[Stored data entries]
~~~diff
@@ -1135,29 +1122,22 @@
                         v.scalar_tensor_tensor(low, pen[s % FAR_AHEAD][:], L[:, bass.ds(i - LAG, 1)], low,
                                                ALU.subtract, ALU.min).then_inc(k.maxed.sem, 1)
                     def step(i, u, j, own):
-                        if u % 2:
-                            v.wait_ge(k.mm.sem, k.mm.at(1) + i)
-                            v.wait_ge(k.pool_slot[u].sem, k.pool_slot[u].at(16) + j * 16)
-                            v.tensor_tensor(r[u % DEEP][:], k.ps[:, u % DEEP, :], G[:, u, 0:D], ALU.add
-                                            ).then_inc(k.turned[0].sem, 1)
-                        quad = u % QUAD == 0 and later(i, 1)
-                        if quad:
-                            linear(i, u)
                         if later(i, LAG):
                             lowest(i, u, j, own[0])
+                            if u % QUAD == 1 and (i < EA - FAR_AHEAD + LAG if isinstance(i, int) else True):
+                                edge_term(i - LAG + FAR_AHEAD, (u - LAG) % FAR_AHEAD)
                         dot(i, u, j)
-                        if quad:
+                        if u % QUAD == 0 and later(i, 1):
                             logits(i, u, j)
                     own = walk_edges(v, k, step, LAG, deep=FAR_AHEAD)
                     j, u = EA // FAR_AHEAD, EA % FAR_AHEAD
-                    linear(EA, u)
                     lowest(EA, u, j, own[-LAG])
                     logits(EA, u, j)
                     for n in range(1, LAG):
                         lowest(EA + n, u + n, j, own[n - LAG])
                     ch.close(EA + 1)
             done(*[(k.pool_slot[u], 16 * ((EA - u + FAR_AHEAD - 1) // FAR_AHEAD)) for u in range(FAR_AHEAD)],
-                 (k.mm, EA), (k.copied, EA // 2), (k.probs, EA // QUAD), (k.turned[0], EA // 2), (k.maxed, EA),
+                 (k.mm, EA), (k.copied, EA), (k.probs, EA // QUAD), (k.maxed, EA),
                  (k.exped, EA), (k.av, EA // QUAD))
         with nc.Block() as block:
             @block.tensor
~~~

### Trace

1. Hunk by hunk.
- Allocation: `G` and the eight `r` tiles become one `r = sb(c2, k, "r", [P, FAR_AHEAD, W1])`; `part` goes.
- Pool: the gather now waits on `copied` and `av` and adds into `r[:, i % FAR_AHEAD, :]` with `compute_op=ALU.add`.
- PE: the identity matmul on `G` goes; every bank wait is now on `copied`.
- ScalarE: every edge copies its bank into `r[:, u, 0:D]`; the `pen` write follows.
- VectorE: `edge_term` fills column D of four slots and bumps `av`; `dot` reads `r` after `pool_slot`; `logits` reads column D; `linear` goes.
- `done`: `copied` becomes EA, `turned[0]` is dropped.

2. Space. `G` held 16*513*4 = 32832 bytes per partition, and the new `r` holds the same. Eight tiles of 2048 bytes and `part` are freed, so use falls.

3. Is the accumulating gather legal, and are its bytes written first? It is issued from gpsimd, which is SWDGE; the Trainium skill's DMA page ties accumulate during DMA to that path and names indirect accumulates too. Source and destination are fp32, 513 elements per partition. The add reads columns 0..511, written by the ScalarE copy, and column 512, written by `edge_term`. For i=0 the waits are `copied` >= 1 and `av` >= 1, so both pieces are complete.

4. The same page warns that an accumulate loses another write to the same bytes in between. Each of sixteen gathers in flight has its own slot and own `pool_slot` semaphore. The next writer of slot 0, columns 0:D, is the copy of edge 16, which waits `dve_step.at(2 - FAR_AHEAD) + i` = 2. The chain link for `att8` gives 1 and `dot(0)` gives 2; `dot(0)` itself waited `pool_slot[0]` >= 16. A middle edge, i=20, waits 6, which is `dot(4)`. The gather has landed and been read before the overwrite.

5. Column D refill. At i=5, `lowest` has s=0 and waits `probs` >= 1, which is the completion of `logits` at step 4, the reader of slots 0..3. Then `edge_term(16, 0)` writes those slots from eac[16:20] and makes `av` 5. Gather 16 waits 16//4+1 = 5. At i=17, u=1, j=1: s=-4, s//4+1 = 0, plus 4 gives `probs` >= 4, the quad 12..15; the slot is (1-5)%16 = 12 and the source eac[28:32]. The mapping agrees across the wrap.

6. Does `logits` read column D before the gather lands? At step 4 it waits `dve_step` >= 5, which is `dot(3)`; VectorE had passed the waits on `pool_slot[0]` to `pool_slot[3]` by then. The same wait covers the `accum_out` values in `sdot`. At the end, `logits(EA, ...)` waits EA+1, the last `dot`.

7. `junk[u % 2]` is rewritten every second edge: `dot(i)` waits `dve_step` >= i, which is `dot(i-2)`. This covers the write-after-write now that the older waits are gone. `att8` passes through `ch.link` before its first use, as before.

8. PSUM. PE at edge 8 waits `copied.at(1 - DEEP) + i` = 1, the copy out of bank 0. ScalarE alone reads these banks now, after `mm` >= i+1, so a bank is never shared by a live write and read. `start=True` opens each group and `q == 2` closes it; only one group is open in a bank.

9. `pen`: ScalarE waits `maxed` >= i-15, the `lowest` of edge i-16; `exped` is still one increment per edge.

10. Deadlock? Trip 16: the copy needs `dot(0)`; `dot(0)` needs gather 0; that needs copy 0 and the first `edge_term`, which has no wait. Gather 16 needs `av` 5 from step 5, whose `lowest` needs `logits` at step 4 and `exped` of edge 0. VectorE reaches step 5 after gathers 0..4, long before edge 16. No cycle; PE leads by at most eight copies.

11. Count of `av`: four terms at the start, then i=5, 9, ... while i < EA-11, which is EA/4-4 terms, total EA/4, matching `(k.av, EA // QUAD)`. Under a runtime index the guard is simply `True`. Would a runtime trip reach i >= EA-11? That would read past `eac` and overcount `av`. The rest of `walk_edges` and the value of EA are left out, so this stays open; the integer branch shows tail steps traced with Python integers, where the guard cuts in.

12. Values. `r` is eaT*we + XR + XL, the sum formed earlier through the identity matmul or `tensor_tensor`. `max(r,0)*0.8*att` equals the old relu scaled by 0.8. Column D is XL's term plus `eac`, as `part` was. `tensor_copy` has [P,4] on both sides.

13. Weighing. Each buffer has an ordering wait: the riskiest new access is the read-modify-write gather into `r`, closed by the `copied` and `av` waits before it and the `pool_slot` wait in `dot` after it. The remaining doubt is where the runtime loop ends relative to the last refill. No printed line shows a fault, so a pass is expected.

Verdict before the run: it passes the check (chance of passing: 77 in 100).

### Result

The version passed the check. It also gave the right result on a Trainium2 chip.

# To do
Would you retype exactly the lines above, from the line with "so use falls." to the line with "3. Is the accumulating", with both end lines kept and nothing more?

# Reply
2. Space. `G` held 16*513*4 = 32832 bytes per partition, and the new `r` holds the same. Eight tiles of 2048 bytes and `part` are freed, so use falls.

3. Is the accumulating gather legal, and are its bytes written first? It is issued from gpsimd, which is SWDGE; the Trainium skill's DMA page ties accumulate during DMA to that path and names indirect accumulates too. Source and destination are fp32, 513 elements per partition. The add reads columns 0..511, written by the ScalarE copy, and column 512, written by `edge_term`. For i=0 the waits are `copied` >= 1 and `av` >= 1, so both pieces are complete.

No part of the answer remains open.